Я слегка напрягся — без лент персональных антигравов и без жилетов это было рискованно. Но сразу же вспомнил, что мы не на скутере и не в открытом океане, а во владениях Амси, и возражать не стал. Правда, взялся за поручень обеими руками так, чтобы Тина оказалась между ними. И плеснул в женщину обещанием поддержать любое ее начинание.
К моему удивлению, для того чтобы насладиться буйством ночного океана советнице хватило всего половины кольца. Потом она попросила Амси снова включить силовой пузырь, вернуть нас на берег и поднять джакузи. А когда мы забрались в горячую воду, устроилась рядом со мной, раскинула руки в стороны и невидящим взглядом уставилась в облака, только-только начинающие светлеть:
— Знаешь, вчера, в Последнем Пристанище, я вслушивалась в эмоции всей той толпы, которая собралась на похороны наших вассалов и слуг, и в какой-то момент поняла, что не хочу иметь с этим миром ничего общего! Ведь из полутора сотен благородных нам по-настоящему сочувствовали только пятеро ар Койренов и Софа. Все остальные, включая ар Дирга, ар Сиерса и мою мать, сочувствие лишь изображали, а на самом деле думали о чем-то своем…
— У дяди Витта пухла голова из-за тех проблем, которые мы ему подкинули… — вздохнул я. — Не знаю, заметила ты или нет, но к нему постоянно подходили помощники, что-то докладывали, получали какие-то приказания и исчезали. И потом, за свою жизнь Лайвенский Пес потерял столько близких людей, что стал относиться к смерти почти равнодушно. Мастер Элмар тоже привык держать чувства в узде. Поэтому переживал, но отстраненно, самым краешком сознания. А твоя мать до смерти боялась, что в этот раз я ее не прощу, поэтому ни о чем, кроме этого, думать была не в состоянии.

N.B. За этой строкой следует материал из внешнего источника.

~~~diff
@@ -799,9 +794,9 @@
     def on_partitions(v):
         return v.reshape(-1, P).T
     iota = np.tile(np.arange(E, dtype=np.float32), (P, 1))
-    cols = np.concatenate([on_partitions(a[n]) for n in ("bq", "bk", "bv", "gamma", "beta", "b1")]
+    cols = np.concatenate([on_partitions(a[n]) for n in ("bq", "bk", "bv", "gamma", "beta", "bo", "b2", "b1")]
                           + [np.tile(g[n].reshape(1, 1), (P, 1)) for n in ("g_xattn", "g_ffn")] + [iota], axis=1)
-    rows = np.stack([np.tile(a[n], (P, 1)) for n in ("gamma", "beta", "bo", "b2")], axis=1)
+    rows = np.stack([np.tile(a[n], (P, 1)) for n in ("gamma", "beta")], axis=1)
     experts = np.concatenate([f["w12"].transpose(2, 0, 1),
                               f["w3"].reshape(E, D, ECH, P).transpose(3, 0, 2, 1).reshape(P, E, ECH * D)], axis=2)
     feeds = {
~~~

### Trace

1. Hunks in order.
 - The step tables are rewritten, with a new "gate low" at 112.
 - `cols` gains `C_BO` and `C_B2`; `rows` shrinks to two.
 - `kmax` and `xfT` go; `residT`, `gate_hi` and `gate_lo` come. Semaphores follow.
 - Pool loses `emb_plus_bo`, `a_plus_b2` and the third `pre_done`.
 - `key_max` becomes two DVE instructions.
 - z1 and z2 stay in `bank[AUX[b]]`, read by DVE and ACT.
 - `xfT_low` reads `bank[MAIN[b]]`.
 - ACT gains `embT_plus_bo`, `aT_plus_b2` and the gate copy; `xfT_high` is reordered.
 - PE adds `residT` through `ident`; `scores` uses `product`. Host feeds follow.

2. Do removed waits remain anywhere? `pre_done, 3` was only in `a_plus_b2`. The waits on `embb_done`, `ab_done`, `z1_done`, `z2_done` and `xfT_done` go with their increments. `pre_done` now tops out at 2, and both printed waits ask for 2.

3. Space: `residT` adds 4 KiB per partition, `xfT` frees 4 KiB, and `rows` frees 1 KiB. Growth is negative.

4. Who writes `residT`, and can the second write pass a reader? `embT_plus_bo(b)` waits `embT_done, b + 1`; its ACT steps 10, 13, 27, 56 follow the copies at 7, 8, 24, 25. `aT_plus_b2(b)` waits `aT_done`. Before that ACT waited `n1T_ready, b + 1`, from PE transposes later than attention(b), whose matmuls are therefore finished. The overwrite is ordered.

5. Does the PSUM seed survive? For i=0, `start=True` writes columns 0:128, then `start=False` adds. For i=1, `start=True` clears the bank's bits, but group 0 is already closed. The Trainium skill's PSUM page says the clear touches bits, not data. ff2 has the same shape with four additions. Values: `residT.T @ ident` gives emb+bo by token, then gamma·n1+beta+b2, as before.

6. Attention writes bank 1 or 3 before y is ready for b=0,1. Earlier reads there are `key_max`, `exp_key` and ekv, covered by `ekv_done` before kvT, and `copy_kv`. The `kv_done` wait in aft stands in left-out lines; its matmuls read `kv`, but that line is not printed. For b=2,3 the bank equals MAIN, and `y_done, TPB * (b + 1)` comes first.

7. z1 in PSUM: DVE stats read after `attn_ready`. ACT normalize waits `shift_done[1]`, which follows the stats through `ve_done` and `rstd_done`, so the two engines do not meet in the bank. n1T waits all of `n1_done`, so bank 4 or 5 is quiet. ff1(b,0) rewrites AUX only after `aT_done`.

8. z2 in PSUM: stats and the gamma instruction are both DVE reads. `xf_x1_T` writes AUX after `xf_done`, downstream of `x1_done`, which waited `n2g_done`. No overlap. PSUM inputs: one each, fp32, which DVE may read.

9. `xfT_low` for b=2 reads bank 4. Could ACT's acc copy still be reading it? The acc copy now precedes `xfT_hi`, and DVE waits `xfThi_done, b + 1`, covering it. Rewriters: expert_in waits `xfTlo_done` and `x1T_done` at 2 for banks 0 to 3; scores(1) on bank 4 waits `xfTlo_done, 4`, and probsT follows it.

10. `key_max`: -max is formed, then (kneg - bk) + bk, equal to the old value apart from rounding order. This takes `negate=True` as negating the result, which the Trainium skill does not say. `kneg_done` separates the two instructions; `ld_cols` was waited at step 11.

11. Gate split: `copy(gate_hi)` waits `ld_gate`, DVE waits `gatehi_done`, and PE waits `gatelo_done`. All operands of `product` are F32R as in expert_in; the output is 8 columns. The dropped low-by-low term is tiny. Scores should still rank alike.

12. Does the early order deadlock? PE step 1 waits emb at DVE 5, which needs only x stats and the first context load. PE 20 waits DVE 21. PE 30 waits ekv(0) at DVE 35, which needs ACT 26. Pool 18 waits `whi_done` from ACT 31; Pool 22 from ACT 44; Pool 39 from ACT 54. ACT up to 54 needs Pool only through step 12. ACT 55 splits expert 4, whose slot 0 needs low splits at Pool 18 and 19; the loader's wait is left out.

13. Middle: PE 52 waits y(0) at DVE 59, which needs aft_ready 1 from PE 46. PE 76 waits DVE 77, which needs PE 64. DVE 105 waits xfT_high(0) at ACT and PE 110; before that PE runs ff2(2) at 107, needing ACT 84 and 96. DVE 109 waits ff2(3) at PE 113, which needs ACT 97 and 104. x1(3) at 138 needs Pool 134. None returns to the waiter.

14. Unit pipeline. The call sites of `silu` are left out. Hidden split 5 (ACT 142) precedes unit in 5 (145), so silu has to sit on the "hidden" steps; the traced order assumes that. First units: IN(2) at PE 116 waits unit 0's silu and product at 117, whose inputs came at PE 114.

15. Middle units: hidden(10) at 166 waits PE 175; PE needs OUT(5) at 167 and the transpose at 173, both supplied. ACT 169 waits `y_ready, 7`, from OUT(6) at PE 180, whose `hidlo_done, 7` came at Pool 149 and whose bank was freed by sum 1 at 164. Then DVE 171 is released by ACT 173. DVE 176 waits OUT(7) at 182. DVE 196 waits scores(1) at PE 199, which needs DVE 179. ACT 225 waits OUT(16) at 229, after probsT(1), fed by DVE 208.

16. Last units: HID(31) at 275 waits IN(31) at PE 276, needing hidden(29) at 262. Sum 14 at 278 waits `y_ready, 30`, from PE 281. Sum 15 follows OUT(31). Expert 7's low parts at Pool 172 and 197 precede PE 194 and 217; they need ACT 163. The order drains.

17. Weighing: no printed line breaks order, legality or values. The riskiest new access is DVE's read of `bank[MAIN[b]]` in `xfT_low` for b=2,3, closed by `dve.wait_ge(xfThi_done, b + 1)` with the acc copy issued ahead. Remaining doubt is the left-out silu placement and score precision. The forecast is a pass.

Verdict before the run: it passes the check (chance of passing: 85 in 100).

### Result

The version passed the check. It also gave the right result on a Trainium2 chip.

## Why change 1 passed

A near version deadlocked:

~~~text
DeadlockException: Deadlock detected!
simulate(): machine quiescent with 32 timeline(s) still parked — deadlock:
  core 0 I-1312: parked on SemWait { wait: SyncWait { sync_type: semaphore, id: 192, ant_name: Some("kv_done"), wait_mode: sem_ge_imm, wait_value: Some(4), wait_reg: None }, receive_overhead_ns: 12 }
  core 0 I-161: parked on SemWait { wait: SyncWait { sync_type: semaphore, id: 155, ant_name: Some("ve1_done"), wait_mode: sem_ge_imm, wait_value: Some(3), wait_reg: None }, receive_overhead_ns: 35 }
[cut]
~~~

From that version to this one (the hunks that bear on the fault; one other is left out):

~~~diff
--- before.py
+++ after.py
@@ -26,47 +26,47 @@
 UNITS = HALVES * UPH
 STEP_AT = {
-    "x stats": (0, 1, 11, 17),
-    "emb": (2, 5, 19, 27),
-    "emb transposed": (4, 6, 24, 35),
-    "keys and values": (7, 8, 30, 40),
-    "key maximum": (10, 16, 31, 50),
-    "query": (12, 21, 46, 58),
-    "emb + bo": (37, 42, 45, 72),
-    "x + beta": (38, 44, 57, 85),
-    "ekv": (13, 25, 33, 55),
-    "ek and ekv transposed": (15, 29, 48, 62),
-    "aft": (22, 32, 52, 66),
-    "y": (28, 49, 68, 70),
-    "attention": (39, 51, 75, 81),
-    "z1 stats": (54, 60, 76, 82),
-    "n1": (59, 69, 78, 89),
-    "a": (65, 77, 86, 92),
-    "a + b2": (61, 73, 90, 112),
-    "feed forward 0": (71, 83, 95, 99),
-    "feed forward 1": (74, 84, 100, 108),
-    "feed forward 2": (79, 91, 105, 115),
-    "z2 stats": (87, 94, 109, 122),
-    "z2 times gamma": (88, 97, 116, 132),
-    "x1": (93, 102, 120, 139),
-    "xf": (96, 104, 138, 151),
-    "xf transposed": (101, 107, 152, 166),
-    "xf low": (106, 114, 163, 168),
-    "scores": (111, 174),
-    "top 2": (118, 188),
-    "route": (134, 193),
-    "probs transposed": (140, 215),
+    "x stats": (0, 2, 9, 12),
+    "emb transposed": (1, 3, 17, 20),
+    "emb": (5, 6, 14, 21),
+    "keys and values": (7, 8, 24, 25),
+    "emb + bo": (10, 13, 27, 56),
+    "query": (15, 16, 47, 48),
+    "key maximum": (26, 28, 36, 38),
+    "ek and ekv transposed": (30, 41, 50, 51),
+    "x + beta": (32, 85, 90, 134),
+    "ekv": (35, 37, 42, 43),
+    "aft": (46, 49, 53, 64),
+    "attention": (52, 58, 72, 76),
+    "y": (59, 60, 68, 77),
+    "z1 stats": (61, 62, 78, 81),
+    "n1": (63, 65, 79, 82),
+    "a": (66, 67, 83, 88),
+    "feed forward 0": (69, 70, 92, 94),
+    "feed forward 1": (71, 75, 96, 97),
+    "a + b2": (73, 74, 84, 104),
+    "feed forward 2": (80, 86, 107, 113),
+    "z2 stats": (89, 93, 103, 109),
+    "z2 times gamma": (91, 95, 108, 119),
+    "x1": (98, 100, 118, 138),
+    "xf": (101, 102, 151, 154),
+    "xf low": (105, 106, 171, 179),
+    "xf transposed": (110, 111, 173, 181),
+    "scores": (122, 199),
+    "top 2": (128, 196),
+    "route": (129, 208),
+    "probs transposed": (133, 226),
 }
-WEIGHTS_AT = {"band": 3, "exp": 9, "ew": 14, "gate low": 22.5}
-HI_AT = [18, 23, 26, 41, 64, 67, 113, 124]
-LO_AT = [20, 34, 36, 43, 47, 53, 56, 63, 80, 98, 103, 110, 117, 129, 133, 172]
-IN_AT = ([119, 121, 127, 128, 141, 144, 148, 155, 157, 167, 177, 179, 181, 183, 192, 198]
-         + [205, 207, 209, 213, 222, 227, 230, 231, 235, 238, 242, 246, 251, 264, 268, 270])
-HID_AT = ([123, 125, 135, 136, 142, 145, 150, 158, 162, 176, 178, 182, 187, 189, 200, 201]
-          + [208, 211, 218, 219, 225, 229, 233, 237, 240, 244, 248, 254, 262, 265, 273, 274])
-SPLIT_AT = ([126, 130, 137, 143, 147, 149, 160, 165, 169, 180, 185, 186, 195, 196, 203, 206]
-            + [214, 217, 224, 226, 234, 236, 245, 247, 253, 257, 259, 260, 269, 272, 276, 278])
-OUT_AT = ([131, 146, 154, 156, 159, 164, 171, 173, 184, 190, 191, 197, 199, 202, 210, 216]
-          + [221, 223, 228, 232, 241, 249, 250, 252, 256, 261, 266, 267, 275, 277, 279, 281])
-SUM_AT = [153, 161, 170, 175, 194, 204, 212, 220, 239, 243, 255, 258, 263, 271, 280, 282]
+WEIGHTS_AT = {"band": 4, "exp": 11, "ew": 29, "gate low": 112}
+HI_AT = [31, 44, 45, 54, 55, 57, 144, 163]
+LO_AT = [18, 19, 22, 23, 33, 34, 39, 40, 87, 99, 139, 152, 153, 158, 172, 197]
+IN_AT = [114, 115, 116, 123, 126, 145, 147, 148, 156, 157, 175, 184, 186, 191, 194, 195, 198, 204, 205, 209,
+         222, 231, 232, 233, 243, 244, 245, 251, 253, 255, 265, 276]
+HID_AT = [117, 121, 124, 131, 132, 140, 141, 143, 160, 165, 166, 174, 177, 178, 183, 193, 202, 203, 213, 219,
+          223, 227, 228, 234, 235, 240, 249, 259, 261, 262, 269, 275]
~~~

— Хорошо, пусть нам сочувствовало даже десять человек. Десять из ста пятидесяти! — воскликнула она. Потом перевернулась на бок, чтобы видеть мое лицо, и продолжила: — А во время тризны я то и дело ловила себя на мысли, что схожу с ума от желания выставить из нашего дома всю эту пьющую и жрущую толпу ударами ножен, заколотить дверь и забыть обо всем, что останется снаружи…
— Не ты одна! — пожал плечами я. — Когда гости разъехались, и мы с Майрой пошли навещать Фиддина и Дитта, она сказала, что смерти наших вассалов выморозили ей душу. Поэтому в посольстве она рубила всех подряд, не чувствуя ничего, кроме желания убивать. А в Последнем Пристанище и во время прощальной тризны не изображала холод в эмоциях, а ощущала себя самой настоящей Вьюгой.